BEGIN

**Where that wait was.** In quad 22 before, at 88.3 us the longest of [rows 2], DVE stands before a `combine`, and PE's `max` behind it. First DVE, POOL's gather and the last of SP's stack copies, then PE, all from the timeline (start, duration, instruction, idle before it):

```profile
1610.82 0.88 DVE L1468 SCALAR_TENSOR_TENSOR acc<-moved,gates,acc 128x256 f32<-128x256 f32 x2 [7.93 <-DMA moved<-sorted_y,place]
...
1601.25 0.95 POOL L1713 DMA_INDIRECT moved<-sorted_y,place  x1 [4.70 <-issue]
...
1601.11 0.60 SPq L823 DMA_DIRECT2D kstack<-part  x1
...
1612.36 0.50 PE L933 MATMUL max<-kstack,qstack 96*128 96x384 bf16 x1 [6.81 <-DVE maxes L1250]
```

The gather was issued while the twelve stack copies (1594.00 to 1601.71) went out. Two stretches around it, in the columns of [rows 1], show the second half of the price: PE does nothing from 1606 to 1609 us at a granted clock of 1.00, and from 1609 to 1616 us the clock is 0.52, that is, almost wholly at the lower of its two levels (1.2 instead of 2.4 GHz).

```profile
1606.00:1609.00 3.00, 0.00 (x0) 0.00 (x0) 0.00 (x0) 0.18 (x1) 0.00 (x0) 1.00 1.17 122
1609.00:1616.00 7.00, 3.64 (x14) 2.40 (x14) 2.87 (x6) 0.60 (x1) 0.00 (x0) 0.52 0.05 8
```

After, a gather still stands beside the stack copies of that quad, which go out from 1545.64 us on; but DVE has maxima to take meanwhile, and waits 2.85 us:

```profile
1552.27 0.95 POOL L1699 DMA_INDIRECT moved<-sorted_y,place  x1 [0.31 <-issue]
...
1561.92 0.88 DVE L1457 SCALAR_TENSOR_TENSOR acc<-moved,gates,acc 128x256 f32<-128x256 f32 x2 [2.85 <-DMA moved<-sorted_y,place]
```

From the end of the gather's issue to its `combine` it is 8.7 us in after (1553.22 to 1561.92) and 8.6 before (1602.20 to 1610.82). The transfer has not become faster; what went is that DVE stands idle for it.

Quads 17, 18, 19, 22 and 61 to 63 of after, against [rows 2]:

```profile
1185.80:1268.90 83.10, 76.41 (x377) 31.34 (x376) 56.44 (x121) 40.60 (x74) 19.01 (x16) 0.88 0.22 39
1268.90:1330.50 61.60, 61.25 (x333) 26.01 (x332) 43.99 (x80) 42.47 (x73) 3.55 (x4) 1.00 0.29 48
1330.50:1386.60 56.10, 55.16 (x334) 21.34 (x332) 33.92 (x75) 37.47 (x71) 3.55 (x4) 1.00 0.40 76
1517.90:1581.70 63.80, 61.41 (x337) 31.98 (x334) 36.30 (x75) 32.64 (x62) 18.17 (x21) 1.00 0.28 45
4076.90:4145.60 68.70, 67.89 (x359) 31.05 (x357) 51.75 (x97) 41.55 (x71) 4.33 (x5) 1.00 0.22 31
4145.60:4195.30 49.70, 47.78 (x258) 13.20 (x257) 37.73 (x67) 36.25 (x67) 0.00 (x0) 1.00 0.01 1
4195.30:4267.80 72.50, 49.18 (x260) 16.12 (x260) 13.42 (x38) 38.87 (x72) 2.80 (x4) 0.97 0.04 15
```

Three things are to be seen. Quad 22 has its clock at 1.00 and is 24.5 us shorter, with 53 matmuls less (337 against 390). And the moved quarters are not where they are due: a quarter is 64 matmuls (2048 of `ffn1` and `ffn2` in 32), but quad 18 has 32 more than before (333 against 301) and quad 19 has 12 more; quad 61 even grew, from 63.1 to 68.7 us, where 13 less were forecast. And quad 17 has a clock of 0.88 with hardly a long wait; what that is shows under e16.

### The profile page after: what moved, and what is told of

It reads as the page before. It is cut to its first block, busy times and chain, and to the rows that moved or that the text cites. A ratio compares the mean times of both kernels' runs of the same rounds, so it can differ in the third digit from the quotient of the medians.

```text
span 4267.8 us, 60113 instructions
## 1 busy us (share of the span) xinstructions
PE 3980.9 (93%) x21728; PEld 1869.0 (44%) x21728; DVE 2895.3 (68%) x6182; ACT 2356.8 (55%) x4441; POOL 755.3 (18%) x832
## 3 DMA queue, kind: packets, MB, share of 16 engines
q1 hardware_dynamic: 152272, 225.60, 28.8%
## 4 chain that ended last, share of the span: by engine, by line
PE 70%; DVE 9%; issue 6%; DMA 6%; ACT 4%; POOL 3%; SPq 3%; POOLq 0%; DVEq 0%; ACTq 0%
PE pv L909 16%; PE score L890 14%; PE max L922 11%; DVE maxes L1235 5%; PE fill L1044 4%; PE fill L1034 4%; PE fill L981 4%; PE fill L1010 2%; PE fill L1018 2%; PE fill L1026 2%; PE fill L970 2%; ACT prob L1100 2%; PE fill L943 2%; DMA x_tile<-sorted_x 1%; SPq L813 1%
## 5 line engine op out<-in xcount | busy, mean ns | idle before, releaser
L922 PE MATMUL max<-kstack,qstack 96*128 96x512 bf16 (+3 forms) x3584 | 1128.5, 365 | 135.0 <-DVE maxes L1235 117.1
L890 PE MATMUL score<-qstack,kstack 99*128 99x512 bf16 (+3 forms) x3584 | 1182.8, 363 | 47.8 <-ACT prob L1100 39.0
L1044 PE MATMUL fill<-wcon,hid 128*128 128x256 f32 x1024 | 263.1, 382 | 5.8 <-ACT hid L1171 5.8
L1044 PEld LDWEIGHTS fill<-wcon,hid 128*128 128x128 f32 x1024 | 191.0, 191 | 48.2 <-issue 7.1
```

END
BEGIN

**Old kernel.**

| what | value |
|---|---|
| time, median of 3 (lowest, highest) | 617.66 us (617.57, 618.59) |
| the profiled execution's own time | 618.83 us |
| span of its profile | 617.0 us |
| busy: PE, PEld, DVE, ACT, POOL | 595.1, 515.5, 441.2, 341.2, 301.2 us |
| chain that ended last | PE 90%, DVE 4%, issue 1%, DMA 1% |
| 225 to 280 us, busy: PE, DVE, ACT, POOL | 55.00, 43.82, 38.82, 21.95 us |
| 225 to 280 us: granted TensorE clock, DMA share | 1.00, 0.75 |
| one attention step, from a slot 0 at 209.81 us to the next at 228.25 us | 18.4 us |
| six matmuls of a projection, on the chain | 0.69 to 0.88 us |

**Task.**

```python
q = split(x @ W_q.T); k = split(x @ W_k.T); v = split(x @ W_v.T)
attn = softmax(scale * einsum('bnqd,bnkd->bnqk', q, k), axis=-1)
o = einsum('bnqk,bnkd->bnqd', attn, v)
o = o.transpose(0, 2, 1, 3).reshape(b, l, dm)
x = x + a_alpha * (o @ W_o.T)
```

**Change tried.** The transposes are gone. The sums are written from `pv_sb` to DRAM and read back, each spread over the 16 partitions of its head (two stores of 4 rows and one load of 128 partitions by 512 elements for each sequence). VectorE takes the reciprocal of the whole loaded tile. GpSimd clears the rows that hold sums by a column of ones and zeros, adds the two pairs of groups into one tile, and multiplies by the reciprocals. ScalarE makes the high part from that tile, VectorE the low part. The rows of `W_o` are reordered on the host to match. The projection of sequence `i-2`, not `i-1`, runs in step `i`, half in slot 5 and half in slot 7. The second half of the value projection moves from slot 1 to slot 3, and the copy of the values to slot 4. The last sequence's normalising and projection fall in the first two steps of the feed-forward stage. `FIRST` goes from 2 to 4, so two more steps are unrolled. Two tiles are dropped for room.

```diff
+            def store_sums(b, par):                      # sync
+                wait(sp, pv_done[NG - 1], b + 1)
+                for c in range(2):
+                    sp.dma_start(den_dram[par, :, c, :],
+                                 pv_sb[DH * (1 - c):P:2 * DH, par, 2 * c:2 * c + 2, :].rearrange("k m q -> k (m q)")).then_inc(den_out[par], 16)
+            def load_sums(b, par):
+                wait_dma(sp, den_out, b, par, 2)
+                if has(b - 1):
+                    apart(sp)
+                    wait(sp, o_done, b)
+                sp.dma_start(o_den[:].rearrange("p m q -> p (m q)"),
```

END

• What you are asked to do: Wherever a line above contains "bnkd", copy that line.

• Your solution:
attn = softmax(scale * einsum('bnqd,bnkd->bnqk', q, k), axis=-1)
o = einsum('bnqk,bnkd->bnqd', attn, v)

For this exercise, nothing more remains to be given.